Ich starre nervös auf meine Schuhe, ziehe den Saum des roten Mantels, den ich heute trage, näher an mich und betrete den Koloss vor mir, der beinahe alle Gebäude im Umkreis überragt. Kinnings hatte mir gestern eine Nachricht zugesteckt, dass ich heute um zehn Uhr im dreizehnten Stock erscheinen soll. Ich streife meine feuchten Pumps am Teppich im Eingangsbereich ab, die ich mir extra heute Morgen in einem kleinen Schuhladen um die Ecke gekauft habe und betrete das geräumige Foyer. Zierliche rote Sofas stehen an den Seiten zwischen den vier Aufzügen mir gegenüber. Ohne mich weiter umzusehen, gehe ich auf eine der Lifttüren zu und bleibe abrupt stehen, als mich jemand von hinten anspricht.

»Entschuldigen Sie, Miss, Sie müssen sich zuerst bei mir anmelden, wenn Sie hoch wollen.«

Ich drehe mich um und blicke in das Gesicht einer blonden Frau, die sicherlich gut zwanzig Jahre älter ist als ich.

»Verzeihung. Ich bin Linda Baumgärtner. Ich soll zur Firma Gruber in den dreizehnten Stock.«

»Mr Gruber ist noch in einer Besprechung. Fahren Sie hoch und warten sie dort im Vorsaal. Sicherlich wird sich Ms Marley Ihrer annehmen.«

 

»Vielen Dank.« Ich nicke und eile zurück zu den Aufzügen. Ein Kribbeln in den Fingerspitzen lässt mich darauf hoffen, dass es Harvey ist, der sich um mich kümmern wird und nicht irgendeine Sekretärin. Ich bin mir absolut sicher, dass es seine abstruse Idee war, mich hierher versetzen zu lassen. Es muss einfach seinetwegen sein, auch wenn ich keine Ahnung habe, wie er das angestellt hat. Laut Kinnings kam der Befehl immerhin von Gruber persönlich.

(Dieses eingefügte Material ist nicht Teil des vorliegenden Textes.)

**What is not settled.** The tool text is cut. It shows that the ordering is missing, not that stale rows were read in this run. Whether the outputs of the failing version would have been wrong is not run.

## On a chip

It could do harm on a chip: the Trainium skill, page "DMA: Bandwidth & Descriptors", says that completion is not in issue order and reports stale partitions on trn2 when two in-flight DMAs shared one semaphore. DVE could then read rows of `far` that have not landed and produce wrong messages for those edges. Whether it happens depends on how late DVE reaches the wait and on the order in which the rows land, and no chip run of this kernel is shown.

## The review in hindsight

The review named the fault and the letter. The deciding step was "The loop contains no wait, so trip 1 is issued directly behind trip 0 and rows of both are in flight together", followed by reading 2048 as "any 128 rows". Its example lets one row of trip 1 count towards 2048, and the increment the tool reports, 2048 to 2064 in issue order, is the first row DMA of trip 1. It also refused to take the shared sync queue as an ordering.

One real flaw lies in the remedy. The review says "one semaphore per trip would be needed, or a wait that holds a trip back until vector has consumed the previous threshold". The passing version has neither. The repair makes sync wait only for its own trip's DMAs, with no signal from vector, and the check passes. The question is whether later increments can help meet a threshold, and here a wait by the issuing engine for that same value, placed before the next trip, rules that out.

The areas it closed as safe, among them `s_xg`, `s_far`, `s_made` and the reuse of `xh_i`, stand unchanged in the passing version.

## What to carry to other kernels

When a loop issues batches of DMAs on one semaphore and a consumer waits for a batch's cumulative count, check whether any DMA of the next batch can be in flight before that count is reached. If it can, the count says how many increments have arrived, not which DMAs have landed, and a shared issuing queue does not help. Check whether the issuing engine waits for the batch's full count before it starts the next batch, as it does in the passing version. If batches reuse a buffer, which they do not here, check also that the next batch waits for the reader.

Ich betrete den leeren Lift und schaue in den Spiegel. Man, bin ich müde. Ich sehe aus, als hätte ich seit einer Woche nicht mehr geschlafen. Tiefblaue Ringe liegen unter meinen Augen. Ich bin noch vor den ersten Sonnenstrahlen aufgestanden, um mein neues Apartment herzurichten. Es ist eine schöne Wohnung, die nicht weit vom Hydepark und meiner neuen Arbeitsstelle gelegen ist. Sie gefällt mir besser als die in Eastbourne. Trotzdem war mir die alte Wohnung lieber, sie hatte etwas Heimliches. Ich weiß einfach nicht, was ich hier soll. Es kommt mir alles so unnütz vor.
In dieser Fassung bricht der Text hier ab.